What the task requires:
Repeat the lines of the data that follow, please, starting at the first and stopping after the one with "## The diff under test".

(Stored data entries)
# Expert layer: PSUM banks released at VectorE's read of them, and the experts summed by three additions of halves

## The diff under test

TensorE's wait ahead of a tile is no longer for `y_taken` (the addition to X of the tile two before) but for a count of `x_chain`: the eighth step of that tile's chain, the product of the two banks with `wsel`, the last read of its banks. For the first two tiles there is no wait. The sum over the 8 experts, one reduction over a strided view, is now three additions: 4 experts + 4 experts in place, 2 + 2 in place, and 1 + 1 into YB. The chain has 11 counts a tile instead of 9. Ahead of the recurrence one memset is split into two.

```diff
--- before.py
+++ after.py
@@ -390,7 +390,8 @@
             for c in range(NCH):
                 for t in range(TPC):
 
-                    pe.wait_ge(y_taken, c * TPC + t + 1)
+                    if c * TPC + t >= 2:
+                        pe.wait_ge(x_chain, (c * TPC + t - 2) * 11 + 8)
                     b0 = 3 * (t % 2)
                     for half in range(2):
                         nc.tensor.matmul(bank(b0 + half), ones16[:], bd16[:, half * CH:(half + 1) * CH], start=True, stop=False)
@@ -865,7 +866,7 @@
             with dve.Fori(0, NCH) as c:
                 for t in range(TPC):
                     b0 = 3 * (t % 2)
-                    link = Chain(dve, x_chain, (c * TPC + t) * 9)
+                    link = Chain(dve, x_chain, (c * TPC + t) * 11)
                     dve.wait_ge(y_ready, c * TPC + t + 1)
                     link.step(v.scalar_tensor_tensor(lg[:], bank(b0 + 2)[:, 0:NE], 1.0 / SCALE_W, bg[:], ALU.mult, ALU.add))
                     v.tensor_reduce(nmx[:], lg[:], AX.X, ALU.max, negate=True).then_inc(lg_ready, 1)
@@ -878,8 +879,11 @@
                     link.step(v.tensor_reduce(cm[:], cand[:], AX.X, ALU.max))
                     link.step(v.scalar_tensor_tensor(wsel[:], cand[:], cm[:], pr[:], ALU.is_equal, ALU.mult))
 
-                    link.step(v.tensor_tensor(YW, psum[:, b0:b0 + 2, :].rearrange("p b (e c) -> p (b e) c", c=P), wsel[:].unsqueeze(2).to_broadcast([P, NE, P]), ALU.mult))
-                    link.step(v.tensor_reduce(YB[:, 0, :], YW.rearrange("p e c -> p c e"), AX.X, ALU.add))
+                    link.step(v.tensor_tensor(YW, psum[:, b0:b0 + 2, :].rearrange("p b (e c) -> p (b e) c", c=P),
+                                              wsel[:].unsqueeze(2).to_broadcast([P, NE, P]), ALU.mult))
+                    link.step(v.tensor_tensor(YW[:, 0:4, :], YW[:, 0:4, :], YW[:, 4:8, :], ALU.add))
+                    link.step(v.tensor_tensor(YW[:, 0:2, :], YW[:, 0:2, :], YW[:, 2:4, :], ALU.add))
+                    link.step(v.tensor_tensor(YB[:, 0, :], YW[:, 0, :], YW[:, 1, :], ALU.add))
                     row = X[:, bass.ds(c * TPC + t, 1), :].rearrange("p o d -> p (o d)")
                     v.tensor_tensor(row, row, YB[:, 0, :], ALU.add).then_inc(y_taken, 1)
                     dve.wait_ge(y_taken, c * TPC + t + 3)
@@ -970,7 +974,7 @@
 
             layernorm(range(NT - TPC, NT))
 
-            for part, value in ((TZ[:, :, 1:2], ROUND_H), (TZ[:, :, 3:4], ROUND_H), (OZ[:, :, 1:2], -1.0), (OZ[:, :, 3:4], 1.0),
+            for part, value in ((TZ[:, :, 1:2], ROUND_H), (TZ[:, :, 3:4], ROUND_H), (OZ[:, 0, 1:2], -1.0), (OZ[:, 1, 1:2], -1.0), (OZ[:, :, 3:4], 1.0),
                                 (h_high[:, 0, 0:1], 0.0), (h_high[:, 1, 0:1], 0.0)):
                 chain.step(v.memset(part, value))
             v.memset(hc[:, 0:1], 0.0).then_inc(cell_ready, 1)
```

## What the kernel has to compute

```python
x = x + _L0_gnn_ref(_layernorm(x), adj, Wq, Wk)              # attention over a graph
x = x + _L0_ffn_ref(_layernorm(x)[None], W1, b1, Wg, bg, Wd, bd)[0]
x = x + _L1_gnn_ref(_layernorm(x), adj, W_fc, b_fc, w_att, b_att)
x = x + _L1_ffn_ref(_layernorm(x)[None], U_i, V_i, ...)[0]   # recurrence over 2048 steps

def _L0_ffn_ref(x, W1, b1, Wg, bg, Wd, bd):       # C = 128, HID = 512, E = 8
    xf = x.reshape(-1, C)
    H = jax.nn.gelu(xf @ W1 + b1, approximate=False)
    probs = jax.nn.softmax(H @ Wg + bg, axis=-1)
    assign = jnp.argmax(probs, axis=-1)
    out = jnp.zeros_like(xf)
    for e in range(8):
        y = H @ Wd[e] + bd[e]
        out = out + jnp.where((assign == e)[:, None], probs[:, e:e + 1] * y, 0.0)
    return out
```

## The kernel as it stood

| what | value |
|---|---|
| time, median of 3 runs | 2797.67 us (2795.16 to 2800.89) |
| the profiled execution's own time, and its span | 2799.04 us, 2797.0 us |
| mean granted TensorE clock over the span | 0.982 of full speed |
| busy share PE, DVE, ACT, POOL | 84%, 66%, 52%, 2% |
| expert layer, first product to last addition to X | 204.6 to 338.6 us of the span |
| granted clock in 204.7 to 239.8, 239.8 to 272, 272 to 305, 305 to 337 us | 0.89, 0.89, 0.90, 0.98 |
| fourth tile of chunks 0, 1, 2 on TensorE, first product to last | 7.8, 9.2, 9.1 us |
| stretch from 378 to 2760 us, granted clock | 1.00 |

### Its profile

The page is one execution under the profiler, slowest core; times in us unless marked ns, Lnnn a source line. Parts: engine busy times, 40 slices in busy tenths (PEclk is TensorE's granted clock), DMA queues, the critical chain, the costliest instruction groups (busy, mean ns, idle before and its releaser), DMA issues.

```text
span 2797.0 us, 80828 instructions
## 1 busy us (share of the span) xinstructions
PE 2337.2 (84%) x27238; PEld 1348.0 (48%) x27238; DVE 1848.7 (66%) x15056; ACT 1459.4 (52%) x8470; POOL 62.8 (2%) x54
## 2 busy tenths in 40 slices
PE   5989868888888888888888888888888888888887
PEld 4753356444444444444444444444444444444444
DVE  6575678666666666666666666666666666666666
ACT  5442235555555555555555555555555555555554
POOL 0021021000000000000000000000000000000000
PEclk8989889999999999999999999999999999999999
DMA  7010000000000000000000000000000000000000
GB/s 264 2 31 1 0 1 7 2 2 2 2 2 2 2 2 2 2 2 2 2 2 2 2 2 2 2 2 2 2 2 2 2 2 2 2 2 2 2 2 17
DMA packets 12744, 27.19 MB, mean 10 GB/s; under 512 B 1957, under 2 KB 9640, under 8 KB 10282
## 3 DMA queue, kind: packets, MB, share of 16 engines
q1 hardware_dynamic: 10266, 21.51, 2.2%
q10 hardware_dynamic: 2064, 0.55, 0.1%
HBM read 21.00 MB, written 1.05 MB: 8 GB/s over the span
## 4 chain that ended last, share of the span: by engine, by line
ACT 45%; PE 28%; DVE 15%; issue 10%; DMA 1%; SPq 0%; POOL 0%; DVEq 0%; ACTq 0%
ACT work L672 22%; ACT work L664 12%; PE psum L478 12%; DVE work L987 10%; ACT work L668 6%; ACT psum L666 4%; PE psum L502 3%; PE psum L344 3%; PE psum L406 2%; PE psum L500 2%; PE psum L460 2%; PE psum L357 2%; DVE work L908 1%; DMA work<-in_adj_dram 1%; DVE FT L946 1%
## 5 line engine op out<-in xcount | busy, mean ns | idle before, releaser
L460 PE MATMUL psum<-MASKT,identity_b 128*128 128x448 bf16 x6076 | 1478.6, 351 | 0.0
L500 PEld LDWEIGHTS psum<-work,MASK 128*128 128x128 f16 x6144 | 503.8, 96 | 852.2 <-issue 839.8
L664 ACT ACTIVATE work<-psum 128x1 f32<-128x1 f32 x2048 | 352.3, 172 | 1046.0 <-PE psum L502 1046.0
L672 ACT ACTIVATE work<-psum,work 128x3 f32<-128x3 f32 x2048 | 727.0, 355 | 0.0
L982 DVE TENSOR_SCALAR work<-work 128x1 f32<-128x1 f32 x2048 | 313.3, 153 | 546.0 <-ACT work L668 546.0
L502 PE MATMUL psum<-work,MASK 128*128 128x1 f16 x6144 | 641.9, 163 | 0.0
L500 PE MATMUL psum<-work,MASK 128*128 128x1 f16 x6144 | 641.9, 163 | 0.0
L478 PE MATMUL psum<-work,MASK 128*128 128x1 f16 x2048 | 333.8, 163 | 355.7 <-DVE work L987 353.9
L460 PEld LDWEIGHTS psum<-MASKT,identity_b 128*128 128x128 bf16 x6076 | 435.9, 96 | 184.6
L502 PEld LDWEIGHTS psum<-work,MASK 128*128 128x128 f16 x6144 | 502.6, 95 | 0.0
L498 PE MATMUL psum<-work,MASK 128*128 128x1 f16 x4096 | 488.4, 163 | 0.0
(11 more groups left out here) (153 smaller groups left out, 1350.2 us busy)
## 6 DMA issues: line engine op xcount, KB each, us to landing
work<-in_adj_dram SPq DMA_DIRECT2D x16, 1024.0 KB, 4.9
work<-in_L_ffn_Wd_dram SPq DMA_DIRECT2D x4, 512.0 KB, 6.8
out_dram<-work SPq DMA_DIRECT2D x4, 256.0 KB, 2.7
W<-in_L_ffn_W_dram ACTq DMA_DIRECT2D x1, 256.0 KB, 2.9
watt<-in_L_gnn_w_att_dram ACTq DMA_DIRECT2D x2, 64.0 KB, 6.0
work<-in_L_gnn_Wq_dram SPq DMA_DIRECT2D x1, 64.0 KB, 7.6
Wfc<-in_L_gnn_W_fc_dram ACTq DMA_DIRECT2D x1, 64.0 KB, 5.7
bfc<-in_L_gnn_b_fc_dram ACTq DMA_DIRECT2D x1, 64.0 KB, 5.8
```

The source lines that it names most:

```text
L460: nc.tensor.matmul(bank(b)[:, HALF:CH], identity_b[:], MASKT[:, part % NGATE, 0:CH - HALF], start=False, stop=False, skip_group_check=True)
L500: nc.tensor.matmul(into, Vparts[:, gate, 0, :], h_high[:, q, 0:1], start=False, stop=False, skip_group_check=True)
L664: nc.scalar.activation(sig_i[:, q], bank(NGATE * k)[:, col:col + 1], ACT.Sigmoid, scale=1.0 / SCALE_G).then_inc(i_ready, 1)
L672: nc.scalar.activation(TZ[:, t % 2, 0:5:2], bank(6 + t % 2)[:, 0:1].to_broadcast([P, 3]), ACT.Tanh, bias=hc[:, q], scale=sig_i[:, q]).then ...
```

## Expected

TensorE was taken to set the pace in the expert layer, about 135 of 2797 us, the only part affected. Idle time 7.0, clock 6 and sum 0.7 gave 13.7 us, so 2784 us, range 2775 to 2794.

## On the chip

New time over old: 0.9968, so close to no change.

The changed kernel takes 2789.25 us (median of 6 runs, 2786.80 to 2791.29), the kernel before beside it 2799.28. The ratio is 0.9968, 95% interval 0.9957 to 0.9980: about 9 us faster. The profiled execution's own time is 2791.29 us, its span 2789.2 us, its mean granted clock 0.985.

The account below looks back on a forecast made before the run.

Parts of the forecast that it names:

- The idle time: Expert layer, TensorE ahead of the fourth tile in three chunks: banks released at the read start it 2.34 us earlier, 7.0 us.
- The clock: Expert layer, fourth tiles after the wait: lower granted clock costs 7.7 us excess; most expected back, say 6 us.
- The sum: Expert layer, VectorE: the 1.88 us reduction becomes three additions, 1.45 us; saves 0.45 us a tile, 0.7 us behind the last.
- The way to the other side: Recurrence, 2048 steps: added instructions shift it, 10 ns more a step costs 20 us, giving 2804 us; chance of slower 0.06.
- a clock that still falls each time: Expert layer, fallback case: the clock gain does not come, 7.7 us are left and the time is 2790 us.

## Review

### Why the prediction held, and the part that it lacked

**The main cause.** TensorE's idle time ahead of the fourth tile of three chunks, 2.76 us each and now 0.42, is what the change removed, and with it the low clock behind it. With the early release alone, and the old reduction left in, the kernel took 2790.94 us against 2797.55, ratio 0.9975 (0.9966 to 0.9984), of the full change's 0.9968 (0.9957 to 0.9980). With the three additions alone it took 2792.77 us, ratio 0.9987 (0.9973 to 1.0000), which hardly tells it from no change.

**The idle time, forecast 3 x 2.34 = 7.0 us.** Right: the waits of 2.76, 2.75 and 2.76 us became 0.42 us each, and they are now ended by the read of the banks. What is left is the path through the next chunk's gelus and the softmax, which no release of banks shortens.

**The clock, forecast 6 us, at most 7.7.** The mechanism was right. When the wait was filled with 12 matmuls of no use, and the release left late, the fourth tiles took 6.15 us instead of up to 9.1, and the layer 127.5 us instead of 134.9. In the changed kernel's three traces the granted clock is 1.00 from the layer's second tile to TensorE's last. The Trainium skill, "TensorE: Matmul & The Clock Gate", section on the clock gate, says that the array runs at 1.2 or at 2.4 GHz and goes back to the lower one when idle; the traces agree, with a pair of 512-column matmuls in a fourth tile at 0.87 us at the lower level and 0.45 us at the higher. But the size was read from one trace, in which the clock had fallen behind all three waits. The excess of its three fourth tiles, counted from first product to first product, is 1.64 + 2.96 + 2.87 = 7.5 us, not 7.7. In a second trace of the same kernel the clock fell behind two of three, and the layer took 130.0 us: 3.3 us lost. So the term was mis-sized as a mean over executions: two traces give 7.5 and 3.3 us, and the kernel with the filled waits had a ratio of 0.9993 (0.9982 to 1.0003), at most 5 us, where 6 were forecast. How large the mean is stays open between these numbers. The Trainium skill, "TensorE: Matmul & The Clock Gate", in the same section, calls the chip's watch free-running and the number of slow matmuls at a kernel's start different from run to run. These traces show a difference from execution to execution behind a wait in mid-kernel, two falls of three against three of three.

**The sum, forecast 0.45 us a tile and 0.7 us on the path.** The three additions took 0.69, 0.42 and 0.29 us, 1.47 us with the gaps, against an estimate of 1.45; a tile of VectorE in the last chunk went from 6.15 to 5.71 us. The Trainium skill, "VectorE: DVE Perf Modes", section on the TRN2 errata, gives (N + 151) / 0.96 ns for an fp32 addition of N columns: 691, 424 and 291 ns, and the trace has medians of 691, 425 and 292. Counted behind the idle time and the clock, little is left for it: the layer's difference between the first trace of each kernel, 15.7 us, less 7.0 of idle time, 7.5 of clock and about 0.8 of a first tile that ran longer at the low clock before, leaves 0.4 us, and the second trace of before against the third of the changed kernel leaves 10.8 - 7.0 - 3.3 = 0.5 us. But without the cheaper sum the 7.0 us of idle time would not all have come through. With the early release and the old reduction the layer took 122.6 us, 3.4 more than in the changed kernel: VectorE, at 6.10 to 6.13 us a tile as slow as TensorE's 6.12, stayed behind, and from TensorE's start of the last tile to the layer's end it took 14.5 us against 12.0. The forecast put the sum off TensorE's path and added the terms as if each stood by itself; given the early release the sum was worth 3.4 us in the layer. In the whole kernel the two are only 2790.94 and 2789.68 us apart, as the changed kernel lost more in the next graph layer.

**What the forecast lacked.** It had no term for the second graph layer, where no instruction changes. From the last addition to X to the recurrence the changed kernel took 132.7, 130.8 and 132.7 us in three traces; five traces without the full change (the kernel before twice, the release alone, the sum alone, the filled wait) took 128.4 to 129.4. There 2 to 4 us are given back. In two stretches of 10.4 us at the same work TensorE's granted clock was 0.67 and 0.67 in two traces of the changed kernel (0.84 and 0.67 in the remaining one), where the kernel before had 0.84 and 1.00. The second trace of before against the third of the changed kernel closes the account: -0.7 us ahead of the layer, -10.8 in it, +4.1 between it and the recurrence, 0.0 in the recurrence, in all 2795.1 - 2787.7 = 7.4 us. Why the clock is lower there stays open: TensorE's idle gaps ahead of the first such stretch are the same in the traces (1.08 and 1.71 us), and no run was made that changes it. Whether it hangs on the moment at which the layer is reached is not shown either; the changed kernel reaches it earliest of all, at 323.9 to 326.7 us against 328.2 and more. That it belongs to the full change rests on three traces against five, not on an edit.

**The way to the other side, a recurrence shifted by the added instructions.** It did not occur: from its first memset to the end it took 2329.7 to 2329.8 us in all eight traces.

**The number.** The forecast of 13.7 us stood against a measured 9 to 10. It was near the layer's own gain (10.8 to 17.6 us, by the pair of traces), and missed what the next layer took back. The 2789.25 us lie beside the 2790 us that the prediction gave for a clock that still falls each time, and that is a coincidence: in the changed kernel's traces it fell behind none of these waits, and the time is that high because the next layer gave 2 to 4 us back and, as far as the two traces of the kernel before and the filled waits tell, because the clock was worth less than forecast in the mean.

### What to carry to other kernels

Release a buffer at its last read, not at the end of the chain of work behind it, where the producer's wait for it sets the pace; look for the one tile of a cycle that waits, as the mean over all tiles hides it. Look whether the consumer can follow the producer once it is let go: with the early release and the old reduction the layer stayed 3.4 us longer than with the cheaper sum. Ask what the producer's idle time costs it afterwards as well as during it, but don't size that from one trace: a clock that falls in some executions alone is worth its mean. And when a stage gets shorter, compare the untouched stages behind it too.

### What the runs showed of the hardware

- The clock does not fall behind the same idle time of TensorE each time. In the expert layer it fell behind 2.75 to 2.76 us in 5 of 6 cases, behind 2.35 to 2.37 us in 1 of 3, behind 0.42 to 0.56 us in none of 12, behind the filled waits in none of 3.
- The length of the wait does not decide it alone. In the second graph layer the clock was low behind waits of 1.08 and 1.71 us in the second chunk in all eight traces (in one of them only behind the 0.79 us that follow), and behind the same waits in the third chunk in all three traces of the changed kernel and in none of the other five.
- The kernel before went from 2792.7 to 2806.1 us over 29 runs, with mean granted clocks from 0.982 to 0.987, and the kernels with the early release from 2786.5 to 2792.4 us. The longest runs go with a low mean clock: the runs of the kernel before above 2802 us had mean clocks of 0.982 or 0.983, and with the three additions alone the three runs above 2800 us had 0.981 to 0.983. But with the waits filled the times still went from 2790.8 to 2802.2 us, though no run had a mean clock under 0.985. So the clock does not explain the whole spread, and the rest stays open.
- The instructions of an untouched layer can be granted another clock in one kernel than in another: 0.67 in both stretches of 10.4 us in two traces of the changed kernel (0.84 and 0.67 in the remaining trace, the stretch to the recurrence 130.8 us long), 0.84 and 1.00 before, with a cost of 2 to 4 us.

Exercise solution:
# Expert layer: PSUM banks released at VectorE's read of them, and the experts summed by three additions of halves

## The diff under test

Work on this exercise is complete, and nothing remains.